Saturday, August 29, 2015

Art



I remember when we went to the Louvre.

Strolling down a long hallway of Italian Renaissance.

Here was a viewer viewing.

There was a person looking with wonder.

Here a person, there a painting

Here a painting, there a person

Here and there along

the hallway.

Interesting.

Arriving at the end,

we entered a large room.

Over on the other side of the room:

maybe a hundred people

looking at one painting.

Go figure.

Mona Someone.

That's art for ya.



I read something the other day,

whether 'tis true or not I cannot say.

When the British were pulling out of India

they were upset, and they had gone

daft.

Some potentate gave the order to

destroy a sacred building, you know,

like blow it up.

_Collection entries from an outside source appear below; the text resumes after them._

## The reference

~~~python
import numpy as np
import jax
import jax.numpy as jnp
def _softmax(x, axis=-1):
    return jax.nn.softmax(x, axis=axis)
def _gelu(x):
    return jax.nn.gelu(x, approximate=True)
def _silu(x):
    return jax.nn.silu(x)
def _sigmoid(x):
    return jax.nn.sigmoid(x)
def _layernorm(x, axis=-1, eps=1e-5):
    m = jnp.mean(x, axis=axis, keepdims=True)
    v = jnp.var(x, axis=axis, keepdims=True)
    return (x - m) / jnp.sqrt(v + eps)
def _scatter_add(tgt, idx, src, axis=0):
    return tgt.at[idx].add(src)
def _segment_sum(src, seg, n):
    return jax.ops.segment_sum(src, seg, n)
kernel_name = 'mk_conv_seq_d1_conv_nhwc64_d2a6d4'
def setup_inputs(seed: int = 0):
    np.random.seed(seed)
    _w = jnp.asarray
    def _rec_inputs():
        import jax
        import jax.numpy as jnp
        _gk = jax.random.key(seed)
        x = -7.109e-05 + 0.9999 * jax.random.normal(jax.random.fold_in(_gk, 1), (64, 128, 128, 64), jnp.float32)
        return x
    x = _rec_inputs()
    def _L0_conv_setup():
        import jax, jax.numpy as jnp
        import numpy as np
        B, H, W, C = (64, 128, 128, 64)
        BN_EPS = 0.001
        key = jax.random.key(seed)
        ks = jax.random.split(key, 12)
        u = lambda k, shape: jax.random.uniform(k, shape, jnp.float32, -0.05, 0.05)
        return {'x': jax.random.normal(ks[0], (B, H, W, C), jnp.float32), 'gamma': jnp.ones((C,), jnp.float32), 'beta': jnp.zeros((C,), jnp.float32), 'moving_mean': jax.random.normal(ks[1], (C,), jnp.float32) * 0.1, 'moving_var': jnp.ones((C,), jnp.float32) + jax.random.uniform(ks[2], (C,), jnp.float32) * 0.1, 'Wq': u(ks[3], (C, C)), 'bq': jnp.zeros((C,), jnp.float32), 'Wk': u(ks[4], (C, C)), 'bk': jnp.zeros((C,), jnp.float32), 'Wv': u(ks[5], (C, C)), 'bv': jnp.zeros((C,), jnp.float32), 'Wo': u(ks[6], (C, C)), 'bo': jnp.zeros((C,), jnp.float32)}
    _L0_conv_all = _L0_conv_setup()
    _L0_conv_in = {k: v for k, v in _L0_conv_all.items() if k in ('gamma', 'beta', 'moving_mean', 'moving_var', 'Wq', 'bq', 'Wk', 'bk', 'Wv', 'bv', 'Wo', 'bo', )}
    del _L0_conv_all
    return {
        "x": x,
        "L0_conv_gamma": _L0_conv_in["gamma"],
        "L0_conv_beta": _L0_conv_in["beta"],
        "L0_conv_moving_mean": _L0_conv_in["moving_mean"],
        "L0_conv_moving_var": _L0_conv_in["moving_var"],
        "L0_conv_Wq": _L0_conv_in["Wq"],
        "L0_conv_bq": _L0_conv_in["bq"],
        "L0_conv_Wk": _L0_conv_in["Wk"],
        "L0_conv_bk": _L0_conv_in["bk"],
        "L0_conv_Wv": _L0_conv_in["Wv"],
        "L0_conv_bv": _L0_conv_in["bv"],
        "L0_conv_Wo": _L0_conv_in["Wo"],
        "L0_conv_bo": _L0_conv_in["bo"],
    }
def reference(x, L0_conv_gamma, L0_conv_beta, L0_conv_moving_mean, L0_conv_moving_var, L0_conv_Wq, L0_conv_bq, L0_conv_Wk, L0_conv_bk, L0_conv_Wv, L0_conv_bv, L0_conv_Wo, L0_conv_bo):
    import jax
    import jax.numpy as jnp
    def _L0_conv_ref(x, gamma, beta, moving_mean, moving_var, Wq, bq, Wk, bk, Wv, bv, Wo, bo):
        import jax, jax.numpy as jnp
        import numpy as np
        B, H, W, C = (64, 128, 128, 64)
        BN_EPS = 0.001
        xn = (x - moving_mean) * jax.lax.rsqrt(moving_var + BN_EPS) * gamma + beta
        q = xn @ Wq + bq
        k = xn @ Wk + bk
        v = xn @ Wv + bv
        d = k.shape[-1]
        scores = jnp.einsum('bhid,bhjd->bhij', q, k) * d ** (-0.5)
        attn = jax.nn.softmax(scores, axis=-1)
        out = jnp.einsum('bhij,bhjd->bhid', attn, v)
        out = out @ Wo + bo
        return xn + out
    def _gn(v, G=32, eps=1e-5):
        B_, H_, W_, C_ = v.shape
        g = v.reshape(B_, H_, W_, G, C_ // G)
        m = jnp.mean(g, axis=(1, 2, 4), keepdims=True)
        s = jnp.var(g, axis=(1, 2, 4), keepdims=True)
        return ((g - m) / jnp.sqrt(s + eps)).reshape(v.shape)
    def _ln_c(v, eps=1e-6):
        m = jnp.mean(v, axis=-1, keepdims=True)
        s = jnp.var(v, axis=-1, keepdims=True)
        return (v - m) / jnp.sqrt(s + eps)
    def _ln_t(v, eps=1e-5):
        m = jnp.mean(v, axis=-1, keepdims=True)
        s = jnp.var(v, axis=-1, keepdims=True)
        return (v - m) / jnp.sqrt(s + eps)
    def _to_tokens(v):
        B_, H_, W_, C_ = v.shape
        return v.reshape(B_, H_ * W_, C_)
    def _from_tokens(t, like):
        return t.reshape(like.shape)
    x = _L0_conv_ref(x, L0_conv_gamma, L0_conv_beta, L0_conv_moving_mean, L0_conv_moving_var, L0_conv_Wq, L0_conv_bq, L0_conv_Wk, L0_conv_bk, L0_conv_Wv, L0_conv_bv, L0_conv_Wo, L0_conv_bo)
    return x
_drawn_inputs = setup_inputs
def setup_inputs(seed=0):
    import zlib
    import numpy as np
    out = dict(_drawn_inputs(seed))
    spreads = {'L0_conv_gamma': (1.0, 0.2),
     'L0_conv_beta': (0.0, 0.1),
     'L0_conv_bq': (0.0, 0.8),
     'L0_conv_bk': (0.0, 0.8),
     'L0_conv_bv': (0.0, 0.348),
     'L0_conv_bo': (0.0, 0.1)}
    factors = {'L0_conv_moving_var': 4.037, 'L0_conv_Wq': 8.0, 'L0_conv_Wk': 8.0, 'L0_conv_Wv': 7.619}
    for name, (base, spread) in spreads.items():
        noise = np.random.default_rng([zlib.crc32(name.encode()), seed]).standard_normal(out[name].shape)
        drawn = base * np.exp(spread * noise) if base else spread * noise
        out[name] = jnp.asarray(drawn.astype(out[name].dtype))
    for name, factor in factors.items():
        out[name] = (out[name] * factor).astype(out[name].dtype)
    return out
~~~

But

at the last minute, the Viceroy issued an order:

Don't do it.

So they didn't.

Tajma somethingorother.

That's art for ya.



Then there was the time some Brit

archeologist or whatever he was, took possession of

a Greek statue, a lovely lady she was,

or had been, back in the day.

Well this caryatid lady had five sisters

back in Athens, and she really

missed her sisters, so the Greeks tried to get her

back from the British Museum where she has been

imprisoned all these years, and still is but

The Brits won't let her go,

a captive Carytid.

That's art for ya.



Streamin' through some flix

on the Net

I stumbled upon a story about a

Woman in gold.

A precious portrait of this lady

was stolen by the Nazis when they were taking were over

the world, or so they thought,

and they had the pic hidden for a long long time but then

it was found.

The Nazis didn't own it any more, but a museum did and

they were not inclined to

give it back to

the rightful heirs.

But then a judge in America got it back for the family.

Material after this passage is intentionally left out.